In particular, the cold water heat exchanger / hot water heat exchanger is shown in FIG.
In the case of the safety device formed in the triple pipe illustrated in Figure 2, even if the pipe wall is corroded or cracked, ammonia refrigerant will leak into the path of the heat medium to the indoor heat exchanger, the outdoor heat exchanger, etc. It is extremely safe and has a remarkable effect.

[Brief description of drawings]

FIG. 1 is an explanatory diagram of the present invention.

FIG. 2 is an explanatory diagram of a main part of the present invention.

FIG. 3 is an explanatory diagram of a main part of the present invention.

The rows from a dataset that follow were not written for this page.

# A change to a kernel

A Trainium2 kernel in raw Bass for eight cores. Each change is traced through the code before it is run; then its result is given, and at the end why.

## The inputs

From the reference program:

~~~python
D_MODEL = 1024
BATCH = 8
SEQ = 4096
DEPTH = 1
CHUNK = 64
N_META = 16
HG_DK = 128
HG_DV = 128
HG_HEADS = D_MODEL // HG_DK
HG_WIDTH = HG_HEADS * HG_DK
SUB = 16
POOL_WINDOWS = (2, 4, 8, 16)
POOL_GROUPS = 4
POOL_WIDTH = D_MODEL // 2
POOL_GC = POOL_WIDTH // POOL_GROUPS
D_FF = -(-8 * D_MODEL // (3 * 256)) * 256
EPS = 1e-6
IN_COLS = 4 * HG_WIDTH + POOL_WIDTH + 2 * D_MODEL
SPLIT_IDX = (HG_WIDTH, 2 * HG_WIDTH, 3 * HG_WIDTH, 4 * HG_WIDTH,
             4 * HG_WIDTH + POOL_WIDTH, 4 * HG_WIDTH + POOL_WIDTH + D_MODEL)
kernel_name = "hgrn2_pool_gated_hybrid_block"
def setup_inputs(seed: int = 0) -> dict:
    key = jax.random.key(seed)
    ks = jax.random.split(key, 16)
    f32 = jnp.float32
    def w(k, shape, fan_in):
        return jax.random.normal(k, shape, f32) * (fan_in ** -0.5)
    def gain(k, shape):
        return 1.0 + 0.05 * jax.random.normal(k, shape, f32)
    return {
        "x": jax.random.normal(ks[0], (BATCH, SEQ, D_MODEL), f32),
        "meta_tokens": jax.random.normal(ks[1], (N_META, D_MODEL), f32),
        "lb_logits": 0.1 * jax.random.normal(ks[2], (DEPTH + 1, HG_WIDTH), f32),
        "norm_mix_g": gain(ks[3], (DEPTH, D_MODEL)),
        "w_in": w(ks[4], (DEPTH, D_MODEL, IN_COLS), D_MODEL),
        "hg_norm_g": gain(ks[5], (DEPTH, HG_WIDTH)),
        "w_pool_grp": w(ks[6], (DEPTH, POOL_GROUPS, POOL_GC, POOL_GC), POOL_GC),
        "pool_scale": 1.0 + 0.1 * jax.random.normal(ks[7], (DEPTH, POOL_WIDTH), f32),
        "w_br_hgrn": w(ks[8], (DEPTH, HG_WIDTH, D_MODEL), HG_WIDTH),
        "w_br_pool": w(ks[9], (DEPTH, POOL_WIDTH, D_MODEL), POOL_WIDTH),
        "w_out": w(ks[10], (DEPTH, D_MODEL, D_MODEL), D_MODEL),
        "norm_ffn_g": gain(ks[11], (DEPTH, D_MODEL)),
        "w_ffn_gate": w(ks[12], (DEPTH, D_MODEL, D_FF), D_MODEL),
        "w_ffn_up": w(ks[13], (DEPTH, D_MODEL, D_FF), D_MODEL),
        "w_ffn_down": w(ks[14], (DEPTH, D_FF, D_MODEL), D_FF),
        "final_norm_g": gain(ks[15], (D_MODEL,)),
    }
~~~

FIG. 4 is an explanatory diagram of a conventional example.

[Explanation of symbols]

1 Indoor heat exchanger 2 Outdoor heat exchanger 3 Cold water heat exchanger 4 Hot water heat exchanger 5 Absorber 6 (Refrigerant vapor) generator 7 Fractionator 8 Reflux heat exchanger 9 Eight-way valve 10 Closed container 11/12 Heat medium Route 21 Refrigerant route 31, 32, 33 Pipe 34 Pipe wall P1, P2, P3 Pump S1, S2, S3, S4, S5 (Ammonia leak detection) sensor V1, V2 Pressure reducing valve

Claims (3)

[Claims] 1. A cold water heat exchanger, a hot water heat exchanger, an absorber, a refrigerant vapor generator, a switching valve, and a refiner of an absorption refrigerator using ammonia as a refrigerant, excluding an indoor heat exchanger and an outdoor heat exchanger. A safety device for an ammonia absorption refrigerator, comprising a hermetically sealed container that hermetically encloses a condenser and the like, and ammonia leakage detection means installed in at least one of an ammonia refrigerant path and a heat medium path for exchanging heat with the ammonia refrigerant. . 2. A cold water heat exchanger, a hot water heat exchanger, an absorber, a refrigerant vapor generator, a switching valve, and a refiner of an absorption refrigerator that uses ammonia as a refrigerant, excluding an indoor heat exchanger and an outdoor heat exchanger. A closed container that hermetically surrounds a condenser, etc., an ammonia refrigerant flows inside, a heat medium flows outside, and a gas with a lower activity than ammonia between the ammonia refrigerant stream and the heat medium stream A safety device for an ammonia absorption refrigerating machine, comprising: a triple pipe that is sealed with a large pressure to form a cold water heat exchanger and a hot water heat exchanger. 3. The ammonia absorption refrigerating machine according to claim 2, further comprising means for measuring leakage of ammonia refrigerant by measuring the pressure of gas enclosed in a triple pipe, the activity of which is lower than that of ammonia. Safety device.